I REMEMBER WHEN I RECEIVED my polio vaccine. At least I think I do. It must have been in first or second grade and we were told to line up single file outside the nurse’s room and wait for our turn to get “the needle.” I survived; I didn’t cry. Baseball cards were a bigger deal.
For my parents I can only imagine the weight that was lifted by the vaccinations given to my sister and me. A few years earlier there had been an epidemic of poliomyelitis in the U.S. According to ProPublica, the non-profit online news service, that outbreak killed over 3,000 in this country and paralyzed another 20,000 or more. Kids then knew about iron lungs like kids today know about respirators. And then, in 1955, Dr. Jonas Salk’s vaccine began to be administered, and case rates of the illness “dropped by as much as 90%.” This scourge was eradicated worldwide…. but not entirely.
It’s a complex public health and scientific story and it starts with the development of a second vaccine that is given orally (no needle!). That made it easier and less expensive to vaccinate kids, a big advantage in poor countries. That second version is as effective as the first; if you’re vaccinated by either version you are protected from polio.
The difference between the vaccines is that the second, oral version uses a weakened polio virus as a component of the vaccine. When discarded or excreted, it is possible that this second type of vaccine could spread the virus to people who are not vaccinated. So the oral vaccine is no longer used in this country. But it is one possible explanation why an unvaccinated Rockland County man was recently diagnosed as paralyzed by the polio.
When discarded or excreted? However you define it, we’re talking about sewage. We really need to know what’s in our sewers so we can protect ourselves and our environment. We can also learn about upcoming threats based on what’s being discharged as wastewater, what is called wastewater surveillance. It works to alert epidemiologists to trends in the spread of infectious diseases, including Covid-19, for instance, and the Columbia County Health Department hopes to get some help from a Syracuse University wastewater surveillance project, which is selecting communities to monitor wastewater treatment.
County Health Director Jack Mabb said the county will continue to monitor wastewater in Hudson for Covid and hopes to add other marker substances including, he hopes, opioid use.
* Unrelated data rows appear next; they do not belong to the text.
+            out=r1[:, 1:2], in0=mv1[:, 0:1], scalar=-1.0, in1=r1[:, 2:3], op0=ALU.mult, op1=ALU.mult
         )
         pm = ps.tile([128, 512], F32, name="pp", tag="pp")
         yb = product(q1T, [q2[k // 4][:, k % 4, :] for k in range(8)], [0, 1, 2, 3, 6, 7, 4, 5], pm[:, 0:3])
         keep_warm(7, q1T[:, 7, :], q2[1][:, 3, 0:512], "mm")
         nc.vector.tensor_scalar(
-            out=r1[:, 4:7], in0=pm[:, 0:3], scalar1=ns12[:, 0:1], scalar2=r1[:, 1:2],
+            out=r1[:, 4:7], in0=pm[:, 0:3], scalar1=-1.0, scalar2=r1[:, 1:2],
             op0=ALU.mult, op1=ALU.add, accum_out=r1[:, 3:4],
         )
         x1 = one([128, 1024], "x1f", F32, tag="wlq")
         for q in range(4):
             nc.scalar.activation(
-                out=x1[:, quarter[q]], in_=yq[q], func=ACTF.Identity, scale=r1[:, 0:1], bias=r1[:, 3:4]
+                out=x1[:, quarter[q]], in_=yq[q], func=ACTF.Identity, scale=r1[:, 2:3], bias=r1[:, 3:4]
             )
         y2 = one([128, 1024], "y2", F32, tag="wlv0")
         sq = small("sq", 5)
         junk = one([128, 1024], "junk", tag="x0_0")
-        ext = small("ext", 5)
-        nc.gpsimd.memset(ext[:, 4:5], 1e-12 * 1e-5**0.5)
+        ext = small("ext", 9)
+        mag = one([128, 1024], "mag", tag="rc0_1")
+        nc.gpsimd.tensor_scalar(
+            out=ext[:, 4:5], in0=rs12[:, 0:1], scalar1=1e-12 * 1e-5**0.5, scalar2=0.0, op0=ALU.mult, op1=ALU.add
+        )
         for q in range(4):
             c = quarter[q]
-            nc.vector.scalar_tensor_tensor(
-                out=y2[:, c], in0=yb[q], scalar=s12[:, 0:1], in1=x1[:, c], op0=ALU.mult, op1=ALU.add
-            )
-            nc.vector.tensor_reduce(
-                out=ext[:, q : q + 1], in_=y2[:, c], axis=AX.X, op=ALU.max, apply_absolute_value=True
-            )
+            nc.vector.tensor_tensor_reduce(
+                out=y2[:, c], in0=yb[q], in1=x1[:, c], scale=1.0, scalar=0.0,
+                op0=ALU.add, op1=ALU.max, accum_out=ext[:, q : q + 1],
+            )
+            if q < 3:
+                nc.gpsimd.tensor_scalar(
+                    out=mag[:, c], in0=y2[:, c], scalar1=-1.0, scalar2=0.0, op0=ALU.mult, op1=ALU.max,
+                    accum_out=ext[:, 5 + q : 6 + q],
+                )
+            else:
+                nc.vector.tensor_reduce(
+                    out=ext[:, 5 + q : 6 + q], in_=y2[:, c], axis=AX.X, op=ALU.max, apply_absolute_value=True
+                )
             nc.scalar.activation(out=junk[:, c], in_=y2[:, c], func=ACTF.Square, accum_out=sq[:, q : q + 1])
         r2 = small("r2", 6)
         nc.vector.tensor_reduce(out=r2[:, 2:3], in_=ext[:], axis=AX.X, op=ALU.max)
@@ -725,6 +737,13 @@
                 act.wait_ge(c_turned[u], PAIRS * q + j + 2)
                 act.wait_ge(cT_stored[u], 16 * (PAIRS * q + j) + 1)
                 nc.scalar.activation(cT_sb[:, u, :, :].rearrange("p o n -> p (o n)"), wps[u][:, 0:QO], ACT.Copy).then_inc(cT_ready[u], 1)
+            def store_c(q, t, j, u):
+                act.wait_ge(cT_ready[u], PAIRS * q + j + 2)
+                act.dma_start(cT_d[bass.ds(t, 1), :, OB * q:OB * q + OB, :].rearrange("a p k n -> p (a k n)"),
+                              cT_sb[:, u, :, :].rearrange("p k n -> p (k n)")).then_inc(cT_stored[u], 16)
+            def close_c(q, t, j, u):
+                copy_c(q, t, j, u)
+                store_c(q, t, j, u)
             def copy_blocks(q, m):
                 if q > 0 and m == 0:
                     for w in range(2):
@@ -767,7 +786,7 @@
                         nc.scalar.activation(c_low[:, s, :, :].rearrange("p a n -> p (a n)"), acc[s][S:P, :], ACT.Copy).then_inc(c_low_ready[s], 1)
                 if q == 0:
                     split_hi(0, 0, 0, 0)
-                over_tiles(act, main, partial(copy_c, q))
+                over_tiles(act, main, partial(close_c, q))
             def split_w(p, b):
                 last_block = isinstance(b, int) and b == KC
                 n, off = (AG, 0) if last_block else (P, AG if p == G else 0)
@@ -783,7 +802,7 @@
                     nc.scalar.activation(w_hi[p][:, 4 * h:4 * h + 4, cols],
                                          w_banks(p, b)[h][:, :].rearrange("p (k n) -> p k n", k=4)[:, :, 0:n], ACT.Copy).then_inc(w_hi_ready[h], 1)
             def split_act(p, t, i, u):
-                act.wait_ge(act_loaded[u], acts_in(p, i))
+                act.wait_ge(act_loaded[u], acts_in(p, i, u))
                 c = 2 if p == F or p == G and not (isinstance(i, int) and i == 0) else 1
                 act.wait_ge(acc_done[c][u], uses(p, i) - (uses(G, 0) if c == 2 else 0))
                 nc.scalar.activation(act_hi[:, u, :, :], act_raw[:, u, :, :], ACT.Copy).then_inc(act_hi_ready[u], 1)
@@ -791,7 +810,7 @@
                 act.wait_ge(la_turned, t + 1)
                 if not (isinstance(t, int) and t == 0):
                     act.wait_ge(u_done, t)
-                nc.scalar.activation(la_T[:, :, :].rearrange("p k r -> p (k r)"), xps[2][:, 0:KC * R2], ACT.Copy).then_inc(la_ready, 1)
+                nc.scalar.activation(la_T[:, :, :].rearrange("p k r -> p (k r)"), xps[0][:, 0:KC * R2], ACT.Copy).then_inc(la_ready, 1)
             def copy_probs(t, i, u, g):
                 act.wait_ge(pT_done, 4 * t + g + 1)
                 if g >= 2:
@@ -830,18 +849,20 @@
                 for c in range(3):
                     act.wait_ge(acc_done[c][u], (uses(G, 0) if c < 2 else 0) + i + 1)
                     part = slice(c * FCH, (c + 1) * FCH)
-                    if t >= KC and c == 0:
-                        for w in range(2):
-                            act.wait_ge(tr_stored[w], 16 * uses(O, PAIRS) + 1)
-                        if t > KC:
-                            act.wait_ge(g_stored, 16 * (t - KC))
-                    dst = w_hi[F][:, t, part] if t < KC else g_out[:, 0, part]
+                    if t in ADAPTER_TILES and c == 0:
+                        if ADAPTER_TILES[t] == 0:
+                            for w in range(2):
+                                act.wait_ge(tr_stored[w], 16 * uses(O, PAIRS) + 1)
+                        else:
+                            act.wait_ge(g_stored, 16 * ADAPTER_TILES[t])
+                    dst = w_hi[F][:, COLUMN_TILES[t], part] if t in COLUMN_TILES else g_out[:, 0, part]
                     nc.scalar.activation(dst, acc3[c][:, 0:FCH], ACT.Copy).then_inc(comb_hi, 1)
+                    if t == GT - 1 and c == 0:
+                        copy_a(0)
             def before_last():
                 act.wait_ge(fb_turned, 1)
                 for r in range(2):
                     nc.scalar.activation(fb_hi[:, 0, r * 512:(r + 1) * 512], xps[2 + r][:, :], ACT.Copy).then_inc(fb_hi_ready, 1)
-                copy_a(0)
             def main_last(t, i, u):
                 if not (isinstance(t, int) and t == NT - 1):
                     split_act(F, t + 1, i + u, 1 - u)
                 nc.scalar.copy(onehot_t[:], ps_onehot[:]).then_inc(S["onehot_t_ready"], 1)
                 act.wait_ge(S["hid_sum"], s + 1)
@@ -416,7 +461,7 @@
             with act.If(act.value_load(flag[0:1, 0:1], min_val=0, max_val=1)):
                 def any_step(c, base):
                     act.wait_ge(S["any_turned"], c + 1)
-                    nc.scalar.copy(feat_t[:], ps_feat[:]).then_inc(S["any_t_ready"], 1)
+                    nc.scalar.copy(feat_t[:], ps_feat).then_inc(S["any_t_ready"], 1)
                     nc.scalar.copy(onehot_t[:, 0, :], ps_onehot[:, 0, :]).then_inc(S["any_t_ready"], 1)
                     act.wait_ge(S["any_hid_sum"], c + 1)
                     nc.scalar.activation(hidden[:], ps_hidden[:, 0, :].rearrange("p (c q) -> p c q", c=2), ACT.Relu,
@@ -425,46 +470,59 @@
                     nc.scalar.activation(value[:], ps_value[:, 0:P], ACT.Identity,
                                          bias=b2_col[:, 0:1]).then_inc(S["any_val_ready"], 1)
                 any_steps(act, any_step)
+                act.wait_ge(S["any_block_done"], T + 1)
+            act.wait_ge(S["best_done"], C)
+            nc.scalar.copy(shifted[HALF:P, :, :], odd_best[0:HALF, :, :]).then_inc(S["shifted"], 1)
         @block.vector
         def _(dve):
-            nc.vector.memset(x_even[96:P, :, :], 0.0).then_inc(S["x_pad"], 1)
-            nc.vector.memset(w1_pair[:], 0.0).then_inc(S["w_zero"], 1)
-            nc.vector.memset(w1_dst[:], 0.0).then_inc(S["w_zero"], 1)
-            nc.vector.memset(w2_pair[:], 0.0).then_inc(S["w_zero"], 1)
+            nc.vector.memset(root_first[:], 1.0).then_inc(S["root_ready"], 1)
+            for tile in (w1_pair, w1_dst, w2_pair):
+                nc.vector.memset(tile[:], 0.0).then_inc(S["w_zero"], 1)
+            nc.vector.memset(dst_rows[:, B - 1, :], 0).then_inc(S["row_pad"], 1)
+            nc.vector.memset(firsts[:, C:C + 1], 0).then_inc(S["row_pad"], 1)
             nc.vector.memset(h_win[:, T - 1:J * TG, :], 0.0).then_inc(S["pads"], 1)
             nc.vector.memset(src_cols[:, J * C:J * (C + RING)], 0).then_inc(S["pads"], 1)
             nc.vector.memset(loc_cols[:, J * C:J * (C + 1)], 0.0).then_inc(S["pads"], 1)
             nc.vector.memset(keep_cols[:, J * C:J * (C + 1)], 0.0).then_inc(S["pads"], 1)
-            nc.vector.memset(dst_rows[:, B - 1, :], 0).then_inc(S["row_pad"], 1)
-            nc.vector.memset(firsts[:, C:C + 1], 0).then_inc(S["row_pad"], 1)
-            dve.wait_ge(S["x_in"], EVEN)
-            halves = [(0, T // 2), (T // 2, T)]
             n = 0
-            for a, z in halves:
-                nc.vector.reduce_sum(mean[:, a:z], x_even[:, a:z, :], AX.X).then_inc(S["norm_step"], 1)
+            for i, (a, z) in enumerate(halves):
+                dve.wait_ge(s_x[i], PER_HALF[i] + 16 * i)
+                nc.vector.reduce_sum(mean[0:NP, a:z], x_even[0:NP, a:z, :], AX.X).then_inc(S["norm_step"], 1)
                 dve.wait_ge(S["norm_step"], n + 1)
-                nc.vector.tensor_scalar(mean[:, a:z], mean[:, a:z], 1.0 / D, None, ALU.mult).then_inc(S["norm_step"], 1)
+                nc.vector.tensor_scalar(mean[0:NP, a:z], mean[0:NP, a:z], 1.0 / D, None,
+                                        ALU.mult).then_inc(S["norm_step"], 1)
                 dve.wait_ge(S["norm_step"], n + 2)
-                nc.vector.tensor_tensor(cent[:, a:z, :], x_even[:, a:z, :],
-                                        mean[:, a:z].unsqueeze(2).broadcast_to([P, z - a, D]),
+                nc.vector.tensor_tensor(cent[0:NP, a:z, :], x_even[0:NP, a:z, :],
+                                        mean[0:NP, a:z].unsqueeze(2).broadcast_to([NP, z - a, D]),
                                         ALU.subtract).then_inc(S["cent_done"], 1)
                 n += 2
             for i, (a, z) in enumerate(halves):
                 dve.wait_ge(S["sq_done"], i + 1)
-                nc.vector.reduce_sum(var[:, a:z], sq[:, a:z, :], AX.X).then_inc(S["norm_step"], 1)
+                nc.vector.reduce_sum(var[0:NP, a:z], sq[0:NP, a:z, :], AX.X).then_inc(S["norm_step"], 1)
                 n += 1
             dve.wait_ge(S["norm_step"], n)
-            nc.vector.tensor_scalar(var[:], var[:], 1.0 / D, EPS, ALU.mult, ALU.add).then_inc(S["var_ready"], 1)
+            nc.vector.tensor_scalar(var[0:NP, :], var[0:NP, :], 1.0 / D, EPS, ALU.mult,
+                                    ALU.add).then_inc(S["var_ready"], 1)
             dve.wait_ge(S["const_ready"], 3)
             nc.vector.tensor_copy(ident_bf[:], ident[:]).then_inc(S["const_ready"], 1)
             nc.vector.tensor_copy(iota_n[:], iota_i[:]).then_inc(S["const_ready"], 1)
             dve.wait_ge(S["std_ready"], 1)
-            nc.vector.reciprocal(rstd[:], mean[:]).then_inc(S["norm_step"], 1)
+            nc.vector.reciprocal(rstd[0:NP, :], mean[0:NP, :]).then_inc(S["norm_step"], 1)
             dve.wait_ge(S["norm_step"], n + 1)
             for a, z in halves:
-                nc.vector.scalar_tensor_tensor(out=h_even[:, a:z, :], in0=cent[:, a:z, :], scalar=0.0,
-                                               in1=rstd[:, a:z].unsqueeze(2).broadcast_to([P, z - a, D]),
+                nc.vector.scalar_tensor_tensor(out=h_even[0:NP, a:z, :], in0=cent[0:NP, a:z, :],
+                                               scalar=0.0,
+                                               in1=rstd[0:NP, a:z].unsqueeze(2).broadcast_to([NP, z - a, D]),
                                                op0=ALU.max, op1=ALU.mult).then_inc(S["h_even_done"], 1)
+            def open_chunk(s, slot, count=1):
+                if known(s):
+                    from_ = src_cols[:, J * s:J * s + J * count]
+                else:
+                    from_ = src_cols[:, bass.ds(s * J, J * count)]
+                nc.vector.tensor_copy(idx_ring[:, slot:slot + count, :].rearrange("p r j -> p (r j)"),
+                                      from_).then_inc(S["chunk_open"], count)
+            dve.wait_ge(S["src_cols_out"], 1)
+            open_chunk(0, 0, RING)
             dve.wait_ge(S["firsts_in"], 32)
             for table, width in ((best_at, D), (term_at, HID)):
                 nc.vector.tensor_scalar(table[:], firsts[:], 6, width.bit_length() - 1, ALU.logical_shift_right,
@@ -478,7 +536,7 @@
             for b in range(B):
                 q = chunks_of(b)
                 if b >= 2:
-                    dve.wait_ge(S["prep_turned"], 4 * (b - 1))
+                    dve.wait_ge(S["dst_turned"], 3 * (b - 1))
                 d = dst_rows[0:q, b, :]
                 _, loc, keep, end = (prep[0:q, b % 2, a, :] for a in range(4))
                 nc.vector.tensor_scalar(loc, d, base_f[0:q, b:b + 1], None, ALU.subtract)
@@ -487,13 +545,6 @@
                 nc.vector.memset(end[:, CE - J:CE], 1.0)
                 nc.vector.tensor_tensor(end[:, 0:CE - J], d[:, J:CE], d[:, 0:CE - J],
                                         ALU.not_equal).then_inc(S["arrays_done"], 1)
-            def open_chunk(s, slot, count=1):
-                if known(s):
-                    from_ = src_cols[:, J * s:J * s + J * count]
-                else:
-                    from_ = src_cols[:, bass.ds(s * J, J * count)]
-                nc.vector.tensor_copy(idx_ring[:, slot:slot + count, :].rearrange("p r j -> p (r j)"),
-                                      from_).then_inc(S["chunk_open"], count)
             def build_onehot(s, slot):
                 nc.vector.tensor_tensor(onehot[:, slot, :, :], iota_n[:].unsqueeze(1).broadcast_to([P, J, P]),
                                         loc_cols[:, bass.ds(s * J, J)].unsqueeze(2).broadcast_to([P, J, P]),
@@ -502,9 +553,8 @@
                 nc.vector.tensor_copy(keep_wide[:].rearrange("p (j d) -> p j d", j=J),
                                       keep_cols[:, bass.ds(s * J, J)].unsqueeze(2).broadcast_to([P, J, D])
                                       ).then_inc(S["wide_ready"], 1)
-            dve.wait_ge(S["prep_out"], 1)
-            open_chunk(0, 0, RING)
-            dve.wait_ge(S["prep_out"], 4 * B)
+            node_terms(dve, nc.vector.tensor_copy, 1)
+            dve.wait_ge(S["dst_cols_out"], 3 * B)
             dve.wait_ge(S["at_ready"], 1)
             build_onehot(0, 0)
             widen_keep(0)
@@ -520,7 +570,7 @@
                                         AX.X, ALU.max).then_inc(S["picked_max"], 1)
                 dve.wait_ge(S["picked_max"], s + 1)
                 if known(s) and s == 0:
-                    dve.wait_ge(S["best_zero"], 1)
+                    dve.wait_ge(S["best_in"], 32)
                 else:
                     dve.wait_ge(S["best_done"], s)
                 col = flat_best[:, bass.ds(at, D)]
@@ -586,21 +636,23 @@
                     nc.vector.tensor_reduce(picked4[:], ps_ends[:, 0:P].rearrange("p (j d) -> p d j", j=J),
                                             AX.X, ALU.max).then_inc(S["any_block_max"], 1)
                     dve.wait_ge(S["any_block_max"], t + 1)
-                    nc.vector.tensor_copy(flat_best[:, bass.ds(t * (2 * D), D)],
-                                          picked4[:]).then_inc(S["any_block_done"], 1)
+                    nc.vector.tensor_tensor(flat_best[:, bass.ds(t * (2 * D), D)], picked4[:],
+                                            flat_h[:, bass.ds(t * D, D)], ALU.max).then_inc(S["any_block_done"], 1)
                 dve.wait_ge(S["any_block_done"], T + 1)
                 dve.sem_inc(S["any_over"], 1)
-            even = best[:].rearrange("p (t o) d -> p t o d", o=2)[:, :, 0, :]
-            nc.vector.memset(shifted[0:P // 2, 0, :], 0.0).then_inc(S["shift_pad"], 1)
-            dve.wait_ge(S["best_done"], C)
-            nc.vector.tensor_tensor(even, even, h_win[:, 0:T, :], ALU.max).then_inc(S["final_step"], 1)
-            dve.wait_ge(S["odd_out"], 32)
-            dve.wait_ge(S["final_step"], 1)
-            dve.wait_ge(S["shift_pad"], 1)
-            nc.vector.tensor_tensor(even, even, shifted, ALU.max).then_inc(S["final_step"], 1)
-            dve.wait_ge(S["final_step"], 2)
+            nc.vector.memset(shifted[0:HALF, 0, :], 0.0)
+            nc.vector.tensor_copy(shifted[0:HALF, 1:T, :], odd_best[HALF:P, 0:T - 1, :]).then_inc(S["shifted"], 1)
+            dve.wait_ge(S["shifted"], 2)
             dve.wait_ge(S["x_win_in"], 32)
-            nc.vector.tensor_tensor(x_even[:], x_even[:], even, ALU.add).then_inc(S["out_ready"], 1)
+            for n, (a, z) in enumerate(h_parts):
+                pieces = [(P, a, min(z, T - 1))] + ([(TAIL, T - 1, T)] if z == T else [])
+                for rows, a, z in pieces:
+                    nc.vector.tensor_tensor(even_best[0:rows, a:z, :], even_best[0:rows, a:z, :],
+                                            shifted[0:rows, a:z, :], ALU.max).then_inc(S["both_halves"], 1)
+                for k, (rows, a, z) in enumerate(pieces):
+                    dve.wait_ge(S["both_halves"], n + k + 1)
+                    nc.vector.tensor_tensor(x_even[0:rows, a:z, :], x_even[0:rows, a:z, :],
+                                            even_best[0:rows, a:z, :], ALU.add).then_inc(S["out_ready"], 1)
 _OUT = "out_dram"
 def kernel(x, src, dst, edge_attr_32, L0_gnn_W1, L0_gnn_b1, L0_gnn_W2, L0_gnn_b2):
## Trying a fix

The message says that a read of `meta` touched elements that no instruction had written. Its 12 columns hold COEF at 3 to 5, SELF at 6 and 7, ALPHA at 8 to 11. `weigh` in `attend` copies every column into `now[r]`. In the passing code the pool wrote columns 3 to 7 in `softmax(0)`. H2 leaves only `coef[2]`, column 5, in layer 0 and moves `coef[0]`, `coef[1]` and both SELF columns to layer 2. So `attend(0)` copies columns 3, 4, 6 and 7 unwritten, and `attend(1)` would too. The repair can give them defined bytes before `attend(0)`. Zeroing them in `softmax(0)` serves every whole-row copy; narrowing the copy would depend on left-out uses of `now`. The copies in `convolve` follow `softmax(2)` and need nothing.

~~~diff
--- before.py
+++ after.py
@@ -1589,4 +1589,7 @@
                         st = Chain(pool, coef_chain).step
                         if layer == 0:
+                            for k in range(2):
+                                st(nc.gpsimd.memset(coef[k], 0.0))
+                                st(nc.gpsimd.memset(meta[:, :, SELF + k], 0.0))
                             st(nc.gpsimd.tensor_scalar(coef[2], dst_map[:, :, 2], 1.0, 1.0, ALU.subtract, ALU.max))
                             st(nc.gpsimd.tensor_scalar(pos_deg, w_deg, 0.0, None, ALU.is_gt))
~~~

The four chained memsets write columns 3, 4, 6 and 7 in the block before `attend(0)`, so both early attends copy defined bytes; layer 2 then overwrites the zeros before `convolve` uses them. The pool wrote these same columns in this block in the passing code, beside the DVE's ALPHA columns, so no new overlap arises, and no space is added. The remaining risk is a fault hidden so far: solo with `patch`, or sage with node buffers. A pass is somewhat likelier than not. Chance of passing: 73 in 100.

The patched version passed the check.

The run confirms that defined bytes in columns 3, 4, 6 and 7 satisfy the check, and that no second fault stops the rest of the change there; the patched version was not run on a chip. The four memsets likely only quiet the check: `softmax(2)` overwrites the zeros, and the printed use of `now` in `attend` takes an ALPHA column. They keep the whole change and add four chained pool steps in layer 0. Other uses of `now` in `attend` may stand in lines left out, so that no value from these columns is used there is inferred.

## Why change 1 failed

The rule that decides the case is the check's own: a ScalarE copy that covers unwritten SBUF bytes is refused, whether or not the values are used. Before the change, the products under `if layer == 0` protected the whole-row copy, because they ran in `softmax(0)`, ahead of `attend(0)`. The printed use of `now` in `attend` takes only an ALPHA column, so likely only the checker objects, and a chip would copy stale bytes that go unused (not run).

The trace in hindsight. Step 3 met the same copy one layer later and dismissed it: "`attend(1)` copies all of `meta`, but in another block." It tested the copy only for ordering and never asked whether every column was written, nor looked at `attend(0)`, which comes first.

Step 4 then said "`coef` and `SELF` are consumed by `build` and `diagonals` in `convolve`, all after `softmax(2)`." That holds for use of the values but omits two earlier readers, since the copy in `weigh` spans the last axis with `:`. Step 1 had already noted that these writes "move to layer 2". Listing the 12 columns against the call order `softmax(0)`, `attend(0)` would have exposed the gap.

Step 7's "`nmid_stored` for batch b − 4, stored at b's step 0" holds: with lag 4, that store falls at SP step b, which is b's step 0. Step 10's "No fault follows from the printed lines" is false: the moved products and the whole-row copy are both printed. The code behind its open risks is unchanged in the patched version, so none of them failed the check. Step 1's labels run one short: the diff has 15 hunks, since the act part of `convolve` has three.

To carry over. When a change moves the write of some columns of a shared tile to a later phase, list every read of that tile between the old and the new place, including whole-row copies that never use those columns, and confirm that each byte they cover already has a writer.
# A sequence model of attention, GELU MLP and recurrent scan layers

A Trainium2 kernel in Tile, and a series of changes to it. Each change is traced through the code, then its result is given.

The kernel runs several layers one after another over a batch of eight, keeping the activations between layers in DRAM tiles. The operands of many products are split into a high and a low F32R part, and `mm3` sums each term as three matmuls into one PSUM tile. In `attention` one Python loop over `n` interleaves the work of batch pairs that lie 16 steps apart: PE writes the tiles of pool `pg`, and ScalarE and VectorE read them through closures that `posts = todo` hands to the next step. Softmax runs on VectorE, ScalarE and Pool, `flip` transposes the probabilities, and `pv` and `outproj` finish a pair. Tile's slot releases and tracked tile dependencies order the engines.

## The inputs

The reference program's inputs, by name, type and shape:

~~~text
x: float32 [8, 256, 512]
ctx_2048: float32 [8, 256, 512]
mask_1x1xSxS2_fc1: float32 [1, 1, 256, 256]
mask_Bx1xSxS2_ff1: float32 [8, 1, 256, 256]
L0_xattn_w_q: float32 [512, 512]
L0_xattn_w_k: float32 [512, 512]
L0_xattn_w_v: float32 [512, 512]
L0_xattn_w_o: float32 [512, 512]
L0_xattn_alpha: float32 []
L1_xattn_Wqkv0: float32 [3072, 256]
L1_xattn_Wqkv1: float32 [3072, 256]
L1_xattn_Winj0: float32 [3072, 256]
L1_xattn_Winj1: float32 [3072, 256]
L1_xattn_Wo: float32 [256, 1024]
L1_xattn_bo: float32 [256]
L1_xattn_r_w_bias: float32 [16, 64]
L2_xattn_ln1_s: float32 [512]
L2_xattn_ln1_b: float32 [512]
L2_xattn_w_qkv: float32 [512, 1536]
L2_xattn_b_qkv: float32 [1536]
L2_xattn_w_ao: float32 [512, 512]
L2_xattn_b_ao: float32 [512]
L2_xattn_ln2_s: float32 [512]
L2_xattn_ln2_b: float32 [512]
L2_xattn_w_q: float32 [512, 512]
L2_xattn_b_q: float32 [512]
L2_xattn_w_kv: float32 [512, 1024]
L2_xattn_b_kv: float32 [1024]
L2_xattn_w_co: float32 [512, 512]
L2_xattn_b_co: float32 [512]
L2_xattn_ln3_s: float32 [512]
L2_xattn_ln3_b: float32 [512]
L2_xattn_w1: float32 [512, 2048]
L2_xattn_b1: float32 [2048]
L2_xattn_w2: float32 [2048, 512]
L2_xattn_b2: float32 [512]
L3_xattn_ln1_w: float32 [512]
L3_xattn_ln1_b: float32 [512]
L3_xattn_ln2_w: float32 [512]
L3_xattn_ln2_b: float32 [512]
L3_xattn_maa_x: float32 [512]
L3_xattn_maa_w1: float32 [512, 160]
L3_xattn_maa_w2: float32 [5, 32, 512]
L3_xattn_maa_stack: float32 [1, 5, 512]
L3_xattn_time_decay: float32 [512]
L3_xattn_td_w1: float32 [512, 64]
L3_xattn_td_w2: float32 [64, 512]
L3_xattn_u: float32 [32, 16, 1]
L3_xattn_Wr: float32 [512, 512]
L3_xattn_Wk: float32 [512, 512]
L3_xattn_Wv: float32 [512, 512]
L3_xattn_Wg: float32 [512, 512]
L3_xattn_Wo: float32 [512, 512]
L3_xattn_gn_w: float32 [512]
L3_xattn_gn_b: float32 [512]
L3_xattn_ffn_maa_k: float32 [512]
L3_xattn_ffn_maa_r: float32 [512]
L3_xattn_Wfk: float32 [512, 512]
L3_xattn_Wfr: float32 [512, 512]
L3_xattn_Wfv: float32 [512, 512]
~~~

And now polio is “under discussion” as a virus to monitor.
The county could use some help. The state Department of Health publishes a list of each county’s polio vaccination rate, the percent of all children18 years and younger who have received their polio shots. Columbia, at 74.8%, is among the lower scoring counties, even lower than the figure for the whole state, which is 78.9%.
If all this is too much science, just remind yourself that vaccines can produce miracles but only if the public gets vaccinated. Yes, there are inequities: manufacturers can sometimes make huge profits if vaccines are effective but they should also share the formulas that taxpayers have subsidized. But for all that, vaccines are powerful tools that save millions of lives. The people who urge us to avoid vaccines have nothing to offer in return, nothing but ignorance and false choices.